さらに、屋根置き設置は排水の考え方も大切です。三菱電機の資料では、凍結防止対策として、ドレン水による配管凍結を防ぐために室外ユニットの下に冷媒配管を通さないこと、架台は底面から排水できるアングル構造にすることが示されています。降雪地域では、ヒーター機能のない集中排水ドレンパンやドレンソケットは、ドレン配管が凍結するおそれがあるため使用しないよう案内されています。屋根置きは高い位置にあるぶん、水の流れまで雑に考えると、冬場や悪天候時に思わぬトラブルを呼び込みやすい工事です。

積雪のある地域では、この差がさらに大きくなります。同じく三菱電機の資料では、降雪・積雪・落雪で室外ユニットが埋まらないよう、予想される積雪量に50cmを足した高さの架台上に設置することや、雪が吹き溜まる場所、屋根からの落雪がある場所を避けることが示されています。防雪ダクトの取り付けも検討事項として挙げられており、降雪が室外機に積もるとファンが凍結して動かなくなることがあるとされています。屋根置きは見晴らしが良くて安心に見えても、雪や風が集まりやすい場所では、むしろ条件が厳しくなることがあります。

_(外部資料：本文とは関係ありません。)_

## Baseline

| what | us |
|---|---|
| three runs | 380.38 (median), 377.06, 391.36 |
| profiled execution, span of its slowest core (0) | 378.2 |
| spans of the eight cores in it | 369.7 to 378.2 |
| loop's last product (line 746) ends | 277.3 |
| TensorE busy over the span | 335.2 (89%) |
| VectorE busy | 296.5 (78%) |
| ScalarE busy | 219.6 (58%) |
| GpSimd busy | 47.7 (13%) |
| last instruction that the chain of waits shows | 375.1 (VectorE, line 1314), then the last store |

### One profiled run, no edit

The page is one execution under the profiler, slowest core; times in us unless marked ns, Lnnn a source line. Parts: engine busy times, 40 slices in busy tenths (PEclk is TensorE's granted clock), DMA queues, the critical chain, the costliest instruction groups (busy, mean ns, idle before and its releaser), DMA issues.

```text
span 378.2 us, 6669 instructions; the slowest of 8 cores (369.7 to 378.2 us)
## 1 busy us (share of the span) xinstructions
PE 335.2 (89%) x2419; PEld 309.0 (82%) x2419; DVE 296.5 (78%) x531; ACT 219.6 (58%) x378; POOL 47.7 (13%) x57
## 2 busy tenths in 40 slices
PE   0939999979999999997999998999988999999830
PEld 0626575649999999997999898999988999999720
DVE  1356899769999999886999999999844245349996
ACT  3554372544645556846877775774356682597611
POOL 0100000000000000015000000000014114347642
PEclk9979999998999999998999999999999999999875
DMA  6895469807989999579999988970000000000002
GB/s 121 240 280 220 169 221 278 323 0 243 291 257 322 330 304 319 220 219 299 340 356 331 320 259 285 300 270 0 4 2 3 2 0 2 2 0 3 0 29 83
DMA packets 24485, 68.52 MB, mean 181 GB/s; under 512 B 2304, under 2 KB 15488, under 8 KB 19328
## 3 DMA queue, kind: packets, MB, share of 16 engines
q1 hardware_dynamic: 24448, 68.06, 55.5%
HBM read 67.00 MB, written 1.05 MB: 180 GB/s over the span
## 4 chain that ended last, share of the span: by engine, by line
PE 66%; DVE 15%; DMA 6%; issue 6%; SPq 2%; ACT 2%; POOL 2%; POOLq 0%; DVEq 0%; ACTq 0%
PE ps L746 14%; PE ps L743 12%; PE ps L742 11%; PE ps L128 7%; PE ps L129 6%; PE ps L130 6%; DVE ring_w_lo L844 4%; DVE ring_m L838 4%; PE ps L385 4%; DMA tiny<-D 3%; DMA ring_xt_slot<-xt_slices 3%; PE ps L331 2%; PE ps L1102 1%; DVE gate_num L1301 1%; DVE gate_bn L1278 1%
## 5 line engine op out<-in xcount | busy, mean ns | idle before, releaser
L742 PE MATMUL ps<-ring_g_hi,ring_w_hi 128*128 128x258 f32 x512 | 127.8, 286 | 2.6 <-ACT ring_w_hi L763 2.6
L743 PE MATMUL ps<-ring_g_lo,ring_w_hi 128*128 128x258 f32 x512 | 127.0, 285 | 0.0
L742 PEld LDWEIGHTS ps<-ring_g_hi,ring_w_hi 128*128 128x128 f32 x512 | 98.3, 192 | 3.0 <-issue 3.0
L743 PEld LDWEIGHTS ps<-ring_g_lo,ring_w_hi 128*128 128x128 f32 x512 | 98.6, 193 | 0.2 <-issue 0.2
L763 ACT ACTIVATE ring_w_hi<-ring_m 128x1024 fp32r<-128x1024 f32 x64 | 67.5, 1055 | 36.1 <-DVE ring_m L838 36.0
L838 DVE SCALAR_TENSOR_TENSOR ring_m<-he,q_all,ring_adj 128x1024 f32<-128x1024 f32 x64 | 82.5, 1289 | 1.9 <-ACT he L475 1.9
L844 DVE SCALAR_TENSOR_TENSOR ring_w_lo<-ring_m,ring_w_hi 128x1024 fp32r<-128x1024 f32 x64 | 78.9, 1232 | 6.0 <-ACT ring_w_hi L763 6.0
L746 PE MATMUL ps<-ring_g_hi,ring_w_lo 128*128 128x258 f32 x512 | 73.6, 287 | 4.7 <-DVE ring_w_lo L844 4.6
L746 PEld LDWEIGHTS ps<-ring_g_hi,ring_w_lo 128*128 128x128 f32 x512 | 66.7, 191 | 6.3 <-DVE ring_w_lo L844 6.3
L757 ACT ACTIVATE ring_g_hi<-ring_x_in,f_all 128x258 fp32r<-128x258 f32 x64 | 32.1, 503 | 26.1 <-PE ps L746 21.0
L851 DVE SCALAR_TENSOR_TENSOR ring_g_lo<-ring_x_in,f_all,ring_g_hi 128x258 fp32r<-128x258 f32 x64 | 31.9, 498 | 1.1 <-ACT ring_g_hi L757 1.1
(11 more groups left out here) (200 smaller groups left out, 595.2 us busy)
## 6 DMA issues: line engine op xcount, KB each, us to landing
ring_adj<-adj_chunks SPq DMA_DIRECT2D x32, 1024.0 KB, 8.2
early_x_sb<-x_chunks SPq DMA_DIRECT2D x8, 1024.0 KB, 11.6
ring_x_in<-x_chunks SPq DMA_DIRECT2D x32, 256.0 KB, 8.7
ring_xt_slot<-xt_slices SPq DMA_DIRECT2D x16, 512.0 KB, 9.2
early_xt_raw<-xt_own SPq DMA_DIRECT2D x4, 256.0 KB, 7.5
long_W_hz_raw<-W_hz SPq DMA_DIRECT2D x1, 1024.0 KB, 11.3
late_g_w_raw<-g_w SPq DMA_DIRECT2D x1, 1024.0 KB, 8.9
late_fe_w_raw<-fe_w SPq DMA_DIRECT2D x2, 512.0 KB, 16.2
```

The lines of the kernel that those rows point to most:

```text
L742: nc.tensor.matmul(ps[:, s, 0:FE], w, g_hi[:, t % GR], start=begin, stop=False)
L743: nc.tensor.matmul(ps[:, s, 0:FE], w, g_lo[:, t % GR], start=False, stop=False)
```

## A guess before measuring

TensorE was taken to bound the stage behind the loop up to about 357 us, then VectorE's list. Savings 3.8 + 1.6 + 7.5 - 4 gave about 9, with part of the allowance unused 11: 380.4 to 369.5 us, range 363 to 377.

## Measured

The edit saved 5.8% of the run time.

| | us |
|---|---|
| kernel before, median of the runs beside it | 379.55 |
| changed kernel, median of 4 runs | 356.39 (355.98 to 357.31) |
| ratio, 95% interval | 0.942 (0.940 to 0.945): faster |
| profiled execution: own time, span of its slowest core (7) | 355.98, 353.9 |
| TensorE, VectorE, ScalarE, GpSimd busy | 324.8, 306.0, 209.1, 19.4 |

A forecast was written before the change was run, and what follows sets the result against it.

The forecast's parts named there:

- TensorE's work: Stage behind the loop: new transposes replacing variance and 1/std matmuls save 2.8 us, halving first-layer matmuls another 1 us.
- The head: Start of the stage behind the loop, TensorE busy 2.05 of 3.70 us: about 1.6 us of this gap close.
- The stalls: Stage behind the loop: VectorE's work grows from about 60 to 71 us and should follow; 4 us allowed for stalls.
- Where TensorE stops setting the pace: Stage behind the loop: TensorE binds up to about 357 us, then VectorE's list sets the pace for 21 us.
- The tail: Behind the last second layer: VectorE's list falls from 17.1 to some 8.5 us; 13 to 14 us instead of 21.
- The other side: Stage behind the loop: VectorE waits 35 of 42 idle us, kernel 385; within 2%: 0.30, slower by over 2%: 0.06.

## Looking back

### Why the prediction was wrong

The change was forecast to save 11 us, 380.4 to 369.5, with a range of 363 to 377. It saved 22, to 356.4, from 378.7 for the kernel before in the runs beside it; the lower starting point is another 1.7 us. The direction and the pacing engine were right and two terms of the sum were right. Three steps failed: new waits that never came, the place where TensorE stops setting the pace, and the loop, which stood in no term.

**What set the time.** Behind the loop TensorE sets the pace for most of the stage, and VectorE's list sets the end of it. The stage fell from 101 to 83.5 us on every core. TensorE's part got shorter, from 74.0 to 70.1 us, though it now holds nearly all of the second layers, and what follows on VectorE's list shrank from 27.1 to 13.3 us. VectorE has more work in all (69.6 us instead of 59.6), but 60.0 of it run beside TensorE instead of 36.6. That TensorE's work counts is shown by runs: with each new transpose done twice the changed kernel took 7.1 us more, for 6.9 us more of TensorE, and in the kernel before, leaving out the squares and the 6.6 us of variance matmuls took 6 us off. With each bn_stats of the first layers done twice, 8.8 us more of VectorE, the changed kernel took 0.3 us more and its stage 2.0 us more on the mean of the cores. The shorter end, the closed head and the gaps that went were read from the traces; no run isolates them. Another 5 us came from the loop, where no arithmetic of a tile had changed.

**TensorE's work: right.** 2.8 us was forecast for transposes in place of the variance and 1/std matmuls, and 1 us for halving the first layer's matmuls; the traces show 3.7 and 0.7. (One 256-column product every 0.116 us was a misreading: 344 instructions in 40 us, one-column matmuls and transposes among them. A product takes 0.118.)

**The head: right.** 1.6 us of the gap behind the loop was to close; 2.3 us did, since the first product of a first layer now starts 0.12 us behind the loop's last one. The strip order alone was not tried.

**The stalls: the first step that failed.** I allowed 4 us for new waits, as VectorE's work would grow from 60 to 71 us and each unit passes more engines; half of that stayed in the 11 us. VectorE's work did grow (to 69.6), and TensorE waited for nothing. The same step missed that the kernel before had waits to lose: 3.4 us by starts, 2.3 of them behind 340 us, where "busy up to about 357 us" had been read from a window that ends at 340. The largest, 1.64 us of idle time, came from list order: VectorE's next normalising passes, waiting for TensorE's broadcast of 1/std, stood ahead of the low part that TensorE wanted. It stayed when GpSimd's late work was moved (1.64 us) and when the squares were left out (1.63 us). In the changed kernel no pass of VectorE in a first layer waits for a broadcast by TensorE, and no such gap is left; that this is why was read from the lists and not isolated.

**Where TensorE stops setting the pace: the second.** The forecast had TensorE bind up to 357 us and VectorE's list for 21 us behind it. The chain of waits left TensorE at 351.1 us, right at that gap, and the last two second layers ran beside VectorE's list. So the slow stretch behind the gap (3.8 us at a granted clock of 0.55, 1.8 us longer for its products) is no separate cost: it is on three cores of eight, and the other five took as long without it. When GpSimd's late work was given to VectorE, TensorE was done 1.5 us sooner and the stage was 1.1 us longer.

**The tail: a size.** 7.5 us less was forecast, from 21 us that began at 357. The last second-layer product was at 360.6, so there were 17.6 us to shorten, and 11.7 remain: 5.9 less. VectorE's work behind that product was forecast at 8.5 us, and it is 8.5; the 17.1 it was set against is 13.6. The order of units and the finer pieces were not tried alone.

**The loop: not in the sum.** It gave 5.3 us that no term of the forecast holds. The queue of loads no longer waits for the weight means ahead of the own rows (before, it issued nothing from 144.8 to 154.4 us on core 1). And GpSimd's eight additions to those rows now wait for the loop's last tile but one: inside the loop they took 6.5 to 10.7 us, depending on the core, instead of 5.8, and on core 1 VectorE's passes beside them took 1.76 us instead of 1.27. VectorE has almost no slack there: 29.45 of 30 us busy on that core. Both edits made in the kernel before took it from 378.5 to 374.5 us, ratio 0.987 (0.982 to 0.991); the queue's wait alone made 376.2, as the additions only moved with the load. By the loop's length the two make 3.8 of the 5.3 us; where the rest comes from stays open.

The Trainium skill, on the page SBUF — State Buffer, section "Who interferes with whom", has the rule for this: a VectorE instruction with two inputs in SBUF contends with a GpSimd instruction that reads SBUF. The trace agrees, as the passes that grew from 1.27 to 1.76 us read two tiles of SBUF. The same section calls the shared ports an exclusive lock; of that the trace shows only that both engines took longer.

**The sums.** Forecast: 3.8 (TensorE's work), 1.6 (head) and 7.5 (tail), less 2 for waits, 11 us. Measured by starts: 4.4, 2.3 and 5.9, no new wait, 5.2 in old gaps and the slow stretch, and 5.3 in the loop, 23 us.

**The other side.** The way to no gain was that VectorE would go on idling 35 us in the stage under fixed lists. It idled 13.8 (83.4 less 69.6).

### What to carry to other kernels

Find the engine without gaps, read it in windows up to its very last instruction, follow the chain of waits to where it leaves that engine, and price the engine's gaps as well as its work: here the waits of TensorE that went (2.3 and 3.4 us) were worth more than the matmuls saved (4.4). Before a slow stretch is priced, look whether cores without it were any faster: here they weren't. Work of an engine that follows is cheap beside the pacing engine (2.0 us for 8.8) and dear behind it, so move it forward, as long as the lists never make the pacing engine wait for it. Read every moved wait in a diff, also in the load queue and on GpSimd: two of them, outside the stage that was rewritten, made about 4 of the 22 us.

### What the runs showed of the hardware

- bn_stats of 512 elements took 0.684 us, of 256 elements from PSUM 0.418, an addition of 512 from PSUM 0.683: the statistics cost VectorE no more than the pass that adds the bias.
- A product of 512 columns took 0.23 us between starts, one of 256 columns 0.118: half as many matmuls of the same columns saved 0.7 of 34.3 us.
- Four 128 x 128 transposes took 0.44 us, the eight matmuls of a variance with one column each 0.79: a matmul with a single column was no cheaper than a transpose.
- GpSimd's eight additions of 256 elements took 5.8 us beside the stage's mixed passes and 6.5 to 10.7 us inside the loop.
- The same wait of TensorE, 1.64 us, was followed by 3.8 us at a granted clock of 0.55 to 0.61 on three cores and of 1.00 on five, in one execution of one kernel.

そして、工事する側の安全も軽く見てはいけません。厚生労働省の資料では、高さ2m以上で作業床を設けることが困難な場所で、フルハーネス型の墜落制止用器具を用いて作業する場合は安全衛生特別教育が必要とされています。屋根上作業では、作業床の設置や囲いなどの墜落防止措置、墜落制止用器具の使用、安全通路の確保も挙げられています。屋根置き設置は、地面置きより作業難度が上がるだけでなく、安全管理の重さも変わる工事です。

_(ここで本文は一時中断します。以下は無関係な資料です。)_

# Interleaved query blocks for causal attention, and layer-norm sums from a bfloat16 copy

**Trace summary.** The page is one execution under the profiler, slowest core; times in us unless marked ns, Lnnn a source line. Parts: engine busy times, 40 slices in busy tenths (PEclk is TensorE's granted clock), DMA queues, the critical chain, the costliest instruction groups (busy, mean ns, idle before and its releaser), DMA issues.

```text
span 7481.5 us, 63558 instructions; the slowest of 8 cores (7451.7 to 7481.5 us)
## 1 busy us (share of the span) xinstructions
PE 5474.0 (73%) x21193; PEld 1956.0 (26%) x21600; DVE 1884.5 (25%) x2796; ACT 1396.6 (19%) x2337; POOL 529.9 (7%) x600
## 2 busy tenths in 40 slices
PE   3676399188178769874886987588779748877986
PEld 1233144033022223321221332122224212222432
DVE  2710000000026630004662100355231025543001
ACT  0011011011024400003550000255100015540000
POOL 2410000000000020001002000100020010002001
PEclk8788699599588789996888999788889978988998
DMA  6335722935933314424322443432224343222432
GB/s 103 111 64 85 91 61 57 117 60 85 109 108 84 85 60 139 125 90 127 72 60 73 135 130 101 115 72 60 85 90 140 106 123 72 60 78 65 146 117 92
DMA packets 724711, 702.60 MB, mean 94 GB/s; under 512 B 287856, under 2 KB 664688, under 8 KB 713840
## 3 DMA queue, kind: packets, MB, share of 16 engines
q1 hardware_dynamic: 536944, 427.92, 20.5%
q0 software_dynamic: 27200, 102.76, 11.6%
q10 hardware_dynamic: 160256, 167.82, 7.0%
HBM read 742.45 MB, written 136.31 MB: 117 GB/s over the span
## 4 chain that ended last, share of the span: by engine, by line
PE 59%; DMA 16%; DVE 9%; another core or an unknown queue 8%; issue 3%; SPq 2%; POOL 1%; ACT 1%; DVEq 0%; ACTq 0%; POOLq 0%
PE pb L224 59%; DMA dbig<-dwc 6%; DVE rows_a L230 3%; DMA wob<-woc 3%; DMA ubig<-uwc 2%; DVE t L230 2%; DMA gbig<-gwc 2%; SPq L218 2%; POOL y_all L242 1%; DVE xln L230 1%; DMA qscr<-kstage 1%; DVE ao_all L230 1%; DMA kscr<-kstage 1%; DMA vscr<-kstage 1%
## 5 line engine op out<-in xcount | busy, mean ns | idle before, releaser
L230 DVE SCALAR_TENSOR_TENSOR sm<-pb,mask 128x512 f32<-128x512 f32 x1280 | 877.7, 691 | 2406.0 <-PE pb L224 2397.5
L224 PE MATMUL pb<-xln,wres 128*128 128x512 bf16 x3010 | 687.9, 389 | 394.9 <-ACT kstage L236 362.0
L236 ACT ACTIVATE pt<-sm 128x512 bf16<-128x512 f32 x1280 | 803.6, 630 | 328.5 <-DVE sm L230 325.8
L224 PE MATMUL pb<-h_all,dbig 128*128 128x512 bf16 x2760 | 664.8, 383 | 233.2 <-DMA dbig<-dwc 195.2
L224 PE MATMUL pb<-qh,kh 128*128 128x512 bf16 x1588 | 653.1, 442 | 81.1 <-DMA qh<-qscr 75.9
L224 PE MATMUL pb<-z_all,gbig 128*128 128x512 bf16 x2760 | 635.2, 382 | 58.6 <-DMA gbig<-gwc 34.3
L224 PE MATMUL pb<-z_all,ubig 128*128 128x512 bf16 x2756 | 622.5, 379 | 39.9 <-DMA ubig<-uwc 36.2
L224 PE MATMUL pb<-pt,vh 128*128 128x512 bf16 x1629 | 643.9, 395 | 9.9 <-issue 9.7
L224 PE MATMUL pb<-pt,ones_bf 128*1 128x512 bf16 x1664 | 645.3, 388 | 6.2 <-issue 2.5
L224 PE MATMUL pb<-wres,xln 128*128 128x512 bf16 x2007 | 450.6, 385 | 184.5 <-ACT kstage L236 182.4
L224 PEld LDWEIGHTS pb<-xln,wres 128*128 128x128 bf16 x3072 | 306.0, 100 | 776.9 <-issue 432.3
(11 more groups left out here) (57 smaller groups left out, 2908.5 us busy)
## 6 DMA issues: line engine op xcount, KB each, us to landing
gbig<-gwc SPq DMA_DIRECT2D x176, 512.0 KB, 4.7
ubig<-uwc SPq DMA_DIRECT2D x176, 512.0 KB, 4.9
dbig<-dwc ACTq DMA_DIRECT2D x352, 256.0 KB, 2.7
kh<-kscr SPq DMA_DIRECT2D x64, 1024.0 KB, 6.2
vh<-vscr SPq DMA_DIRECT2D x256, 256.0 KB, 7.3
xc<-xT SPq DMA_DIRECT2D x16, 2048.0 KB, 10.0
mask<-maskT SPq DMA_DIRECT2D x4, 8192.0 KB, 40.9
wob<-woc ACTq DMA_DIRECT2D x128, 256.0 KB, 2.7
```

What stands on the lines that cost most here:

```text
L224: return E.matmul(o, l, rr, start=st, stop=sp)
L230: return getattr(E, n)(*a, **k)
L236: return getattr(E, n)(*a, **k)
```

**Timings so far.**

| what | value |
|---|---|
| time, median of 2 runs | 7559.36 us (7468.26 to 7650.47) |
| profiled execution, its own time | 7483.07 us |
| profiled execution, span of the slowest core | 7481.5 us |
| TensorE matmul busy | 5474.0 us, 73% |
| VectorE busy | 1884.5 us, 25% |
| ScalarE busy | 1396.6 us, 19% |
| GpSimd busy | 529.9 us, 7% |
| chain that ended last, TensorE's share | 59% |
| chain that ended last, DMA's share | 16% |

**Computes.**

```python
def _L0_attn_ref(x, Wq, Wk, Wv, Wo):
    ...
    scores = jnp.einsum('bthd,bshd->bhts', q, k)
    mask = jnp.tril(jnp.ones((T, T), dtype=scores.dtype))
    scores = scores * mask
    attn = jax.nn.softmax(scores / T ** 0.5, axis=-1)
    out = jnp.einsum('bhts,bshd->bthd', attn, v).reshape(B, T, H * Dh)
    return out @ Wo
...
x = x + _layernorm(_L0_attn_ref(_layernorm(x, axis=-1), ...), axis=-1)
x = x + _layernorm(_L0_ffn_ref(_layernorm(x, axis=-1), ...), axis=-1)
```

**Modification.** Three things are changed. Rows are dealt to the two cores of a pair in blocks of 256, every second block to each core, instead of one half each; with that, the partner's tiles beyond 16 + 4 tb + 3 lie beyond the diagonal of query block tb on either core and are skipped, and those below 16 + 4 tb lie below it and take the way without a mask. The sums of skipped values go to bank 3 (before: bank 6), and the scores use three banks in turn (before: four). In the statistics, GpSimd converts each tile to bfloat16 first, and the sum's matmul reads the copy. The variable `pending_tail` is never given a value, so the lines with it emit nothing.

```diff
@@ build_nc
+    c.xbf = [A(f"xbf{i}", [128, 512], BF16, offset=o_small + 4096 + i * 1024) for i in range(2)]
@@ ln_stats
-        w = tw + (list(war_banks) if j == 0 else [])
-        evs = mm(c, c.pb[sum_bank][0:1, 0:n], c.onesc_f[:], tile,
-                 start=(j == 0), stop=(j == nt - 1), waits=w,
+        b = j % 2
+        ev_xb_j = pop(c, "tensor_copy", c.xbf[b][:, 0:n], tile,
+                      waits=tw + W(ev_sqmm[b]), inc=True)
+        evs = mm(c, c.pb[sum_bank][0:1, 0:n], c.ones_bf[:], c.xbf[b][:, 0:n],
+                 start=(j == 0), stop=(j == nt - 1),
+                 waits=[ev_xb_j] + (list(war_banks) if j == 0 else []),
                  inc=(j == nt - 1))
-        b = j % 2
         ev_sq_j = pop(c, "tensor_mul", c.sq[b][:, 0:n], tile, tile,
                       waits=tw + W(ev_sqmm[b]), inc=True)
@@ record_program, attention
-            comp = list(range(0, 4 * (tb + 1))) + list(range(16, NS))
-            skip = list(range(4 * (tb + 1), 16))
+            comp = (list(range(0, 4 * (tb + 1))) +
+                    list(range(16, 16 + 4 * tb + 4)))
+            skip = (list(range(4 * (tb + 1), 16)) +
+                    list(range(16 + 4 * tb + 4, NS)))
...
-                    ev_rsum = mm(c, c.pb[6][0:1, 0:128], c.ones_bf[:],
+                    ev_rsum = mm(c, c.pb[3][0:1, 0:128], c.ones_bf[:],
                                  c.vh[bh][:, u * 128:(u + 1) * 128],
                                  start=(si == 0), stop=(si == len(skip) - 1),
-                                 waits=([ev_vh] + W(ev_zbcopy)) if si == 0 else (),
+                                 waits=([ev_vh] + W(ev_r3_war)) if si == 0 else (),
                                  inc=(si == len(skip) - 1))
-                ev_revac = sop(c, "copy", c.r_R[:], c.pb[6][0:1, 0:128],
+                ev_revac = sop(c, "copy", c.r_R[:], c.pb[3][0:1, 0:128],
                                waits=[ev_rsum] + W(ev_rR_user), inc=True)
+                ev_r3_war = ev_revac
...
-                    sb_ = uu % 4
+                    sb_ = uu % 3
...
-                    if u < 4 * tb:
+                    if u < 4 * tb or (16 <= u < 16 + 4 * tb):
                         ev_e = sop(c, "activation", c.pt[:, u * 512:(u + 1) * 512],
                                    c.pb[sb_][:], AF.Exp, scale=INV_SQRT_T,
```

個人的には、屋根置き設置で本当に差が出るのは、取付技術そのものより判断力だと思っています。屋根に上げれば見た目はきれいに納まりやすいですし、その場では正解に見えることもあります。ですが、風、熱、排水、雪、固定、安全、将来の整備性まで考えたうえで、その現場に本当に屋根置きが合っているかを見極めるほうがずっと難しいです。だから、屋根置きが上手い人は、ただ工事が速い人ではなく、無理をしない人です。きれいに付けることと、長く安心して使えることをちゃんと両立させようとする人です。

エアコン工事は、室内機がまっすぐ付いていて、配管が整っていればそれで十分という仕事ではありません。室外機の設置方法ひとつで、性能にも、静かさにも、安全性にも、次の入替のしやすさにも差が出ます。屋根置き設置はその典型です。見た目が整っているからこそ、工事する側は中身をもっと慎重に見ないといけません。そういう現場を丁寧に積み重ねている業者さんが、結局は長く信頼されるのだと思います。